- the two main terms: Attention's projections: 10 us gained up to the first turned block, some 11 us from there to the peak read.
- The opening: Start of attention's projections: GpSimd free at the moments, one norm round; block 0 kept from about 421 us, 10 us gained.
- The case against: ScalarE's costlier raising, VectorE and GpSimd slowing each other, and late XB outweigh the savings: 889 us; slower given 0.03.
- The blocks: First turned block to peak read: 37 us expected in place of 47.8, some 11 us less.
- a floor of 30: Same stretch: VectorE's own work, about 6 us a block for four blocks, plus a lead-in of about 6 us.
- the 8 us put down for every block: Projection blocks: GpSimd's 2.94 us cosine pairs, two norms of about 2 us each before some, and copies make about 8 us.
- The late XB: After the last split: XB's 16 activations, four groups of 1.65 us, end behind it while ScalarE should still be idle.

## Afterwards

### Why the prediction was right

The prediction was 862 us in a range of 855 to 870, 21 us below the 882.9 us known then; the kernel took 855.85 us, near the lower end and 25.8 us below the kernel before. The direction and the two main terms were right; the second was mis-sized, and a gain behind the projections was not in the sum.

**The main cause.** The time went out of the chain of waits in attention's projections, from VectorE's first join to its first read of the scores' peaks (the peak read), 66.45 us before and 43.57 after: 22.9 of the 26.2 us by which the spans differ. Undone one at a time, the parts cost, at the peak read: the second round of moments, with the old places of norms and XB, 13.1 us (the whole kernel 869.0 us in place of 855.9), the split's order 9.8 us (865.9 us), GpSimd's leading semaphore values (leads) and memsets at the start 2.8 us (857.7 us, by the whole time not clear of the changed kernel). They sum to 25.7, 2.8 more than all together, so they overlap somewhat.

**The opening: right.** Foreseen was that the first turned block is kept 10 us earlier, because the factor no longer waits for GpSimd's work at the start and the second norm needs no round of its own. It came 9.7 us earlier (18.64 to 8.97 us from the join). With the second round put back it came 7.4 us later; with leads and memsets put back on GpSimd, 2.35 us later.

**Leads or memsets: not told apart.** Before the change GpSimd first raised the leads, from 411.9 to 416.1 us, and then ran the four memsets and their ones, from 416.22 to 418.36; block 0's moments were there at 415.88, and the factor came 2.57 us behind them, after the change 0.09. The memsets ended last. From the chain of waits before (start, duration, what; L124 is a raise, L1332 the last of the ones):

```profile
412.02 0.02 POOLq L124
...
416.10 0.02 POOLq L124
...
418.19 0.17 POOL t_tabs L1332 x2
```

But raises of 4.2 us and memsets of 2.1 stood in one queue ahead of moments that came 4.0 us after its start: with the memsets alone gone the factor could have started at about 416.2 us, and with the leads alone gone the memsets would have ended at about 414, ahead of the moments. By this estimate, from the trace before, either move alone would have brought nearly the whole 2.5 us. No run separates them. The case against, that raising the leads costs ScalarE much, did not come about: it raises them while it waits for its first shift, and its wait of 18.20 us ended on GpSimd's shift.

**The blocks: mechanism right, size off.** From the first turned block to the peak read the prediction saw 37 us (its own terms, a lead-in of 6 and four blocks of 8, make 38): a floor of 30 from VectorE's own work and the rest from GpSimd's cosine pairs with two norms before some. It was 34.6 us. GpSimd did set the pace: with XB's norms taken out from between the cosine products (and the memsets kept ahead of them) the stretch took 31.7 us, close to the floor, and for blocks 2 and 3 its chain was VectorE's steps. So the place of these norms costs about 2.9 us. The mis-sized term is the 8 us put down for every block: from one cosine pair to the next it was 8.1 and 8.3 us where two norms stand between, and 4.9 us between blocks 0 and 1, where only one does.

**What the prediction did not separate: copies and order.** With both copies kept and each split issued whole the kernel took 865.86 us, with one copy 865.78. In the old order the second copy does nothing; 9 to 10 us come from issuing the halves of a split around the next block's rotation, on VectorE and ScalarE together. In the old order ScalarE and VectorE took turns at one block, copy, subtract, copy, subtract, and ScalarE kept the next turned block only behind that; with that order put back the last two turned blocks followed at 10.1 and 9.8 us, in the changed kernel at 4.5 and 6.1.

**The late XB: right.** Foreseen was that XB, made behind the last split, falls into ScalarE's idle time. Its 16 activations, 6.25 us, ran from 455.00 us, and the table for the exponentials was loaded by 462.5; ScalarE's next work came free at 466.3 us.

> Exercise instructions: When the string "only" appears in a line of the records above, that line is to be copied.

> Answer to the problem:
**The blocks: mechanism right, size off.** From the first turned block to the peak read the prediction saw 37 us (its own terms, a lead-in of 6 and four blocks of 8, make 38): a floor of 30 from VectorE's own work and the rest from GpSimd's cosine pairs with two norms before some. It was 34.6 us. GpSimd did set the pace: with XB's norms taken out from between the cosine products (and the memsets kept ahead of them) the stretch took 31.7 us, close to the floor, and for blocks 2 and 3 its chain was VectorE's steps. So the place of these norms costs about 2.9 us. The mis-sized term is the 8 us put down for every block: from one cosine pair to the next it was 8.1 and 8.3 us where two norms stand between, and 4.9 us between blocks 0 and 1, where only one does.
**What the prediction did not separate: copies and order.** With both copies kept and each split issued whole the kernel took 865.86 us, with one copy 865.78. In the old order the second copy does nothing; 9 to 10 us come from issuing the halves of a split around the next block's rotation, on VectorE and ScalarE together. In the old order ScalarE and VectorE took turns at one block, copy, subtract, copy, subtract, and ScalarE kept the next turned block only behind that; with that order put back the last two turned blocks followed at 10.1 and 9.8 us, in the changed kernel at 4.5 and 6.1.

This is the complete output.